Keeping the Hounds Healthy

82e76cfe-75b5-48cb-a59e-b4b7451106af Story and photos by Dr. Kristina Mott
 
Ninety degrees is either a thing of the past or may still be a thing of the future, depending on where you live and hunt, but summer is over and hunting season has arrived! With it comes the crazy doses of weather where you may need to be prepared for frigid mornings, then watch for heat stroke in the afternoon.
 
Everyone, human and canine alike, is mentally ready. But what about physically? Now is not the time to condition your hunting partner. As a veterinarian I hear all too often when I remark about chubby dogs in August, “Hunting season is coming, they will get into shape then.” No, they won’t. In fact, that’s when they can most likely get hurt.
 
Our canines are athletes and they need to be kept fit year-round, not just in the fall. If you are reading this and wiggling in your seat with that familiar buzz of guilt, the best advice I can give is own it, and take it slow. If your dog is not ready to be a weekend warrior all fall, take it easy and do not overdo it. And If you worked hard all spring and summer training and conditioning, there are still a few things to keep in mind as the season begins.

Remember that early season can have warm temperatures and dogs can easily suffer from heat exhaustion or heat stroke. Travel with clean fresh water, as many water sources you may encounter during a hunt will be quite algae-covered and murky until the temps really start to drop.
 
Monitor for early signs of heat stroke such as swollen tongue with the tip curled up at the end. This happens when dogs try to increase the surface area of their dog to increase evaporative cooling. If you see this, stop, water them, and rest in the shade until the panting slows and tongue decreases in size. Dogs left behind in the vehicle for a later hunt or resting after a morning round are also still susceptible to a hot vehicle if the afternoon sun is pouring in. It is easy to forget when the mornings are so nice and cool.

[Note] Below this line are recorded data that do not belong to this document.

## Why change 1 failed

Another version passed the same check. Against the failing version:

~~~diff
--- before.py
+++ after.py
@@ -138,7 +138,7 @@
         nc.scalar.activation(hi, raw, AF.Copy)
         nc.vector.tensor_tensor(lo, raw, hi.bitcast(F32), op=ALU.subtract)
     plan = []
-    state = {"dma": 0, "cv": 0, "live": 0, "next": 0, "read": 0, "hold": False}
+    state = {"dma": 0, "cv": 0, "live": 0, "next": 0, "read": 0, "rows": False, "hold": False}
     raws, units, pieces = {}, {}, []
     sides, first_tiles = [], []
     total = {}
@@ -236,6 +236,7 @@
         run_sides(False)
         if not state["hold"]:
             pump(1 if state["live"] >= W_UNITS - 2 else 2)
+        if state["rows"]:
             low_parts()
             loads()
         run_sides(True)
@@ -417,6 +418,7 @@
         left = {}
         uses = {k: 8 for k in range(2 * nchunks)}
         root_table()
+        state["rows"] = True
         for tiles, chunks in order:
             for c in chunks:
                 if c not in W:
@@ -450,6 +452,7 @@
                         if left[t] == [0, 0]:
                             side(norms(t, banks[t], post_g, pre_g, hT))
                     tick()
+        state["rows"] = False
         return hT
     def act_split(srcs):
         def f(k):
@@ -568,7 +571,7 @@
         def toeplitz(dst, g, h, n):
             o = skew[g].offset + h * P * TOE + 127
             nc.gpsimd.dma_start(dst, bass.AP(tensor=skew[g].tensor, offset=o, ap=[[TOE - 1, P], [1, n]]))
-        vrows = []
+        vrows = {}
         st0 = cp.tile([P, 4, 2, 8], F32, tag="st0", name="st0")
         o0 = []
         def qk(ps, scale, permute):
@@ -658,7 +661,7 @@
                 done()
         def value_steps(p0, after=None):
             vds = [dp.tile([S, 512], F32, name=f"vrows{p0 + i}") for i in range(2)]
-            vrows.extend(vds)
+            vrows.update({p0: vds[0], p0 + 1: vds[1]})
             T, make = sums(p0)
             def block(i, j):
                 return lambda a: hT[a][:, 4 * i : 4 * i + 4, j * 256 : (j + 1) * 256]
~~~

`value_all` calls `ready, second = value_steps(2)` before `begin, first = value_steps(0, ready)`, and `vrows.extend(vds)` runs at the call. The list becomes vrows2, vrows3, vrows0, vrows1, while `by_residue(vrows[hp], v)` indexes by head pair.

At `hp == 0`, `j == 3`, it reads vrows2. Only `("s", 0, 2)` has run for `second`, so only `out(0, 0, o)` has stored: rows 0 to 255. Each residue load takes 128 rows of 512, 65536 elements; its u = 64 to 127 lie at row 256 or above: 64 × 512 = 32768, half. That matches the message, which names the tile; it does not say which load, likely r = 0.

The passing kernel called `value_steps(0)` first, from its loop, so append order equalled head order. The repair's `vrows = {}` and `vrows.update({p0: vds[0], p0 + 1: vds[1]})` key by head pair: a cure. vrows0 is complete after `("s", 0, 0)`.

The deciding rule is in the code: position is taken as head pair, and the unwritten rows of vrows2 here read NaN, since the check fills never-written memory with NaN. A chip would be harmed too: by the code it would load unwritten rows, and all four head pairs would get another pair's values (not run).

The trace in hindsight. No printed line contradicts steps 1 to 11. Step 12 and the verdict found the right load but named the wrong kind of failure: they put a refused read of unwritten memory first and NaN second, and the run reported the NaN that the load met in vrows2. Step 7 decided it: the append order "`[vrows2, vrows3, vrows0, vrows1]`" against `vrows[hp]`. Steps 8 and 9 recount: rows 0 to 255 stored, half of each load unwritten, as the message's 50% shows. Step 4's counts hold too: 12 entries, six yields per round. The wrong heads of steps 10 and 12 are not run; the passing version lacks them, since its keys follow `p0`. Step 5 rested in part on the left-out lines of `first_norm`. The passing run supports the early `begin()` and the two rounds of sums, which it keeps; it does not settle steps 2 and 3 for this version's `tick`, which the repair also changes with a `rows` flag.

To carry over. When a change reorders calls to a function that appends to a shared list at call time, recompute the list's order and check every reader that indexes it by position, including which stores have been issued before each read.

Eye wash is going to be your favorite item in your first aid kit during early season because of seeds and plant debris stuck in places they shouldn’t be. Washing out eyes after a hunt can help prevent corneal scratches and foreign bodies.
 
Some of you may have young females that had a first litter this spring or summer. Take it slow getting them back out and don’t forget you may need to add a vest to protect nipples and mammary tissue that wasn’t quite so prominent pre-brood bitch duties.  I have rehabbed multiple brood bitches post-hunting season that went out too hard and out of shape after a litter of pups and got hurt in one way or another.
 
Tick prevention is important during early season as well. In addition to using a preventative, I highly recommend combing your athlete or even bathing them after a hunt to remove anything that might be hitchhiking home. It is important to keep up frequent tick checks until there is good snow cover. Ticks are attracted to their hosts by sensing carbon dioxide, a component of the air we mammals exhale. 

A super cool and mostly weird tick check trick is to exhale heavily on your dog, as this will cause ticks to come up to the surface of their fur making them easier to spot and remove!  Depending on how out of shape YOU are during the hot parts of the hunting season, this may be a default option if you’re panting off the walk while looking over your dog.

If your athlete is about to start one of their last few seasons with a bit of gray on their muzzle, avoid being a weekend warrior with them. Switch them out with your younger dogs and know when to quit before they get injured and end their season earlier than necessary. If they are on an anti-inflammatory medication or have one from your vet for use as needed, the best way to prepare for a hunt is a dose the night before the hunt to help prevent the inflammation before it starts instead of trying to play catch up in a painful dog.
    
Soon enough it will be a whole new ballgame crunching ice and trudging through snow still chasing birds, we look forward to enjoying each portion of the season as it arrives!